Gülen Arslan Lied1,3,4*
  • 1Section of Gastroenterology, Department of Medicine, Haukeland University Hospital, Bergen, Norway
  • 2Department of Medicine, National Centre for Ultrasound in Gastroenterology, Haukeland University Hospital, Bergen, Norway
  • 3National Centre for Functional Gastrointestinal Disorders, Haukeland University Hospital, Bergen, Norway
  • 4Department of Clinical Medicine, Centre for Nutrition, University of Bergen, Bergen, Norway

Background: Fermentable oligosaccharides, disaccharides, monosaccharides and polyols (FODMAP) as well as glucagon-like peptide-1 (GLP-1) have independently been implicated in irritable bowel syndrome (IBS) pathophysiology. However, there is a lack of studies that assess how low FODMAP diet affects circulating GLP-1 levels in IBS patients.

Methods: Thirty patients with either diarrhea or mixed type IBS were recruited and undertook low FODMAP diet for 12 weeks. Plasma GLP-1 levels, IBS Severity Scoring System (IBS-SSS), body weight and FODMAP intake were assessed before and after the 12-week dietary intervention.
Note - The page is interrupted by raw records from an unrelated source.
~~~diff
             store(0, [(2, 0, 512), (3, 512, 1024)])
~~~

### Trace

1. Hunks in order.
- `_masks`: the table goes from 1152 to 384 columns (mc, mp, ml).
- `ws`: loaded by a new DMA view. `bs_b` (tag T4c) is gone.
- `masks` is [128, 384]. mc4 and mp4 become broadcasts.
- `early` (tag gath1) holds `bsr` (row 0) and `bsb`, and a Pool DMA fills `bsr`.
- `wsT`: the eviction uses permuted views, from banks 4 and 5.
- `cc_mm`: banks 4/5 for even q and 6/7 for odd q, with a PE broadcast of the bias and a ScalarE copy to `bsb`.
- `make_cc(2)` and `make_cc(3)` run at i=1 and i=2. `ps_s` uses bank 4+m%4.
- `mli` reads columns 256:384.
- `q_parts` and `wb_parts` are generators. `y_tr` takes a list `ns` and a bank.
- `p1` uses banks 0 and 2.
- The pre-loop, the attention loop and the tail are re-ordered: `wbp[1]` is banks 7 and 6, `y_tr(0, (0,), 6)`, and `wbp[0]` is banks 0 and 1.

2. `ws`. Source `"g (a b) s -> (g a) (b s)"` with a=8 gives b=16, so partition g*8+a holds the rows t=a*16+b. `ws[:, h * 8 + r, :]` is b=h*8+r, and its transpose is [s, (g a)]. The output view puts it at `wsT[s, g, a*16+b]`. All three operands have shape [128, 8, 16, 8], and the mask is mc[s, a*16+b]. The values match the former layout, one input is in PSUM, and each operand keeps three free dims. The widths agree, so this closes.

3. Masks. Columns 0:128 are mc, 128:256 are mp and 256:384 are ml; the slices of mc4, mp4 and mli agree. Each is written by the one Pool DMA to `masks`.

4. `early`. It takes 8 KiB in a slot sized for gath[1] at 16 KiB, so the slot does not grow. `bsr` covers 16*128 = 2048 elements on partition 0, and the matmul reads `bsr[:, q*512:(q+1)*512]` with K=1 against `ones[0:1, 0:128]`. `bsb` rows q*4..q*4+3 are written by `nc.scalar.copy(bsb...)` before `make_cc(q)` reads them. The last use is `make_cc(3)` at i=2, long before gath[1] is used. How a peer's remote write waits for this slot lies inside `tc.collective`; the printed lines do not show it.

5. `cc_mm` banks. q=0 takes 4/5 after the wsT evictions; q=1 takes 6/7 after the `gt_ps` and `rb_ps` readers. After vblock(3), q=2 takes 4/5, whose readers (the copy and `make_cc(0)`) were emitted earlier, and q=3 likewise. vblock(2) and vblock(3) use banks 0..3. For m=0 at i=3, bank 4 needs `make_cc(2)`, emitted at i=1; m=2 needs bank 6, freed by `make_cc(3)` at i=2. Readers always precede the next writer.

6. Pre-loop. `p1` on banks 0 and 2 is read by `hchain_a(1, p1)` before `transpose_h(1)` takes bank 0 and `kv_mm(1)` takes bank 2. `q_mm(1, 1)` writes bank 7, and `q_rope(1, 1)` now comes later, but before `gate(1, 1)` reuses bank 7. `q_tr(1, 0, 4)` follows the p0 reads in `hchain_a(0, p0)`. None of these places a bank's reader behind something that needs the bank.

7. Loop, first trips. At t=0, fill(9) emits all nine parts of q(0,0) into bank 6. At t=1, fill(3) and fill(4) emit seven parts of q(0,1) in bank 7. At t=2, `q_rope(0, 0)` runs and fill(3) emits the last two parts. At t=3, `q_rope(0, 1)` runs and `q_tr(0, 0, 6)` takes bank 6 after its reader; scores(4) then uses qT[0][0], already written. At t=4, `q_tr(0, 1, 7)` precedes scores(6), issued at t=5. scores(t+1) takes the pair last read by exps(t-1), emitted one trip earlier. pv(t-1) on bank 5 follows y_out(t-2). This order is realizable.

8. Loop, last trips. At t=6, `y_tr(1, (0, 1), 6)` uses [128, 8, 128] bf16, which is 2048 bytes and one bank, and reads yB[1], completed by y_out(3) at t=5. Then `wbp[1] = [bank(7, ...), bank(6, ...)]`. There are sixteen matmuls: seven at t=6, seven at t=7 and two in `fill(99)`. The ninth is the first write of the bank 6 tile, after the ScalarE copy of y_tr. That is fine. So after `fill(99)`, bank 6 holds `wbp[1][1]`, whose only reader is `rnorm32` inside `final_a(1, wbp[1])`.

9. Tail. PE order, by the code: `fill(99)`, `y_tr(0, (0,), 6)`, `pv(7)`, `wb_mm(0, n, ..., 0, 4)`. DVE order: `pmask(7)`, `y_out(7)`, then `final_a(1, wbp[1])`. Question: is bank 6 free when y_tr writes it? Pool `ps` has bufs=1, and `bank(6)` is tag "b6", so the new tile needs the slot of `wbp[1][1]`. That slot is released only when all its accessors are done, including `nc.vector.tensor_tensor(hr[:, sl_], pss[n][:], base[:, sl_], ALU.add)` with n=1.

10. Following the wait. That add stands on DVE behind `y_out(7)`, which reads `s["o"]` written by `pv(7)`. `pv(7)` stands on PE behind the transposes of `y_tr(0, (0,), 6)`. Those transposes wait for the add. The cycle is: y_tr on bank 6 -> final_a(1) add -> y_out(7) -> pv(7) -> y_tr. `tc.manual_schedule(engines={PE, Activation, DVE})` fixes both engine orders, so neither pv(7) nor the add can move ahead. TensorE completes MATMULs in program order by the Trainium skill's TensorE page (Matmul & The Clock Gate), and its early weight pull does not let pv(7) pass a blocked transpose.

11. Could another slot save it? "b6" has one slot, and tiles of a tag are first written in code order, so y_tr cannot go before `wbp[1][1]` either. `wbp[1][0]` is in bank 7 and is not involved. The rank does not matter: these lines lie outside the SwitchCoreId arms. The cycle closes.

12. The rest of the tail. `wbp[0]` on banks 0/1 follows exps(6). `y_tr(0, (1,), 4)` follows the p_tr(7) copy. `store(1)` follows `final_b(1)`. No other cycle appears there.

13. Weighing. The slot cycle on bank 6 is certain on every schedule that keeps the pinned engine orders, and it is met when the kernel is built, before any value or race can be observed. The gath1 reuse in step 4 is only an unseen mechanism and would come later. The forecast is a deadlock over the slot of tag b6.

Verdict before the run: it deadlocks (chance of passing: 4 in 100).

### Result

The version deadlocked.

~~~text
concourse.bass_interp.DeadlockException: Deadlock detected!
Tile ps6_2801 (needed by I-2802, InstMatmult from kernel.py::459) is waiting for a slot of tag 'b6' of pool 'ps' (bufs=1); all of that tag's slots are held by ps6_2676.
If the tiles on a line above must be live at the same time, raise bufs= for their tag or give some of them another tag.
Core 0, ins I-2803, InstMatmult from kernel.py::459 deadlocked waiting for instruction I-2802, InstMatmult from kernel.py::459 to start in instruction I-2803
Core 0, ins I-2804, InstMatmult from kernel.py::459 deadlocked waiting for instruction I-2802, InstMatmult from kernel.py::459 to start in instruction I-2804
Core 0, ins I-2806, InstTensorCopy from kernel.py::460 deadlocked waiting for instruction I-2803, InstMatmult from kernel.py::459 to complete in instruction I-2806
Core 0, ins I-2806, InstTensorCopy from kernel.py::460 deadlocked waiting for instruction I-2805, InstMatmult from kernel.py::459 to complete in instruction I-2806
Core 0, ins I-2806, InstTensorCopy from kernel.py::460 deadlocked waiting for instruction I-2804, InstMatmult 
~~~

Key results: Following a low FODMAP diet, average IBS-SSS and body weight were reduced (p < 0.01) and plasma GLP-1 level was increased (p = 0.027).

Conclusion: Our study indicates that a 12-week low FODMAP diet may increase plasma glucagon-like peptide-1 levels in IBS patients. The underlying mechanism for this increase remains to be understood.

1 Introduction

Irritable bowel syndrome (IBS), as classified by the Rome III and IV criteria, is one of the most common gastrointestinal conditions and causes a substantial reduction in quality of life (1). Depending on the predominant symptoms it is divided into IBS-diarrhea (IBS-D), IBS-constipation (IBS-C), IBS-mixed (IBS-M) or IBS-unspecified (IBS-U). The prevalence is 5–10% in most parts of the world, with the caveat of a shortage of studies in Africa, Eastern Europe and the Middle East (2). The etiology is multifactorial and incompletely understood (2). The enteroendocrine system, especially glucagon like peptide 1 (GLP-1) has been implicated in IBS pathophysiology, and dietary intake of fermentable oligosaccharides, disaccharides, monosaccharides and polyols (FODMAP) frequently exacerbates IBS symptoms (3, 4). While both low FODMAP diet (LFD) and circulating GLP-1 have been assessed in the context of IBS, there is a lack of studies on how they affect each other.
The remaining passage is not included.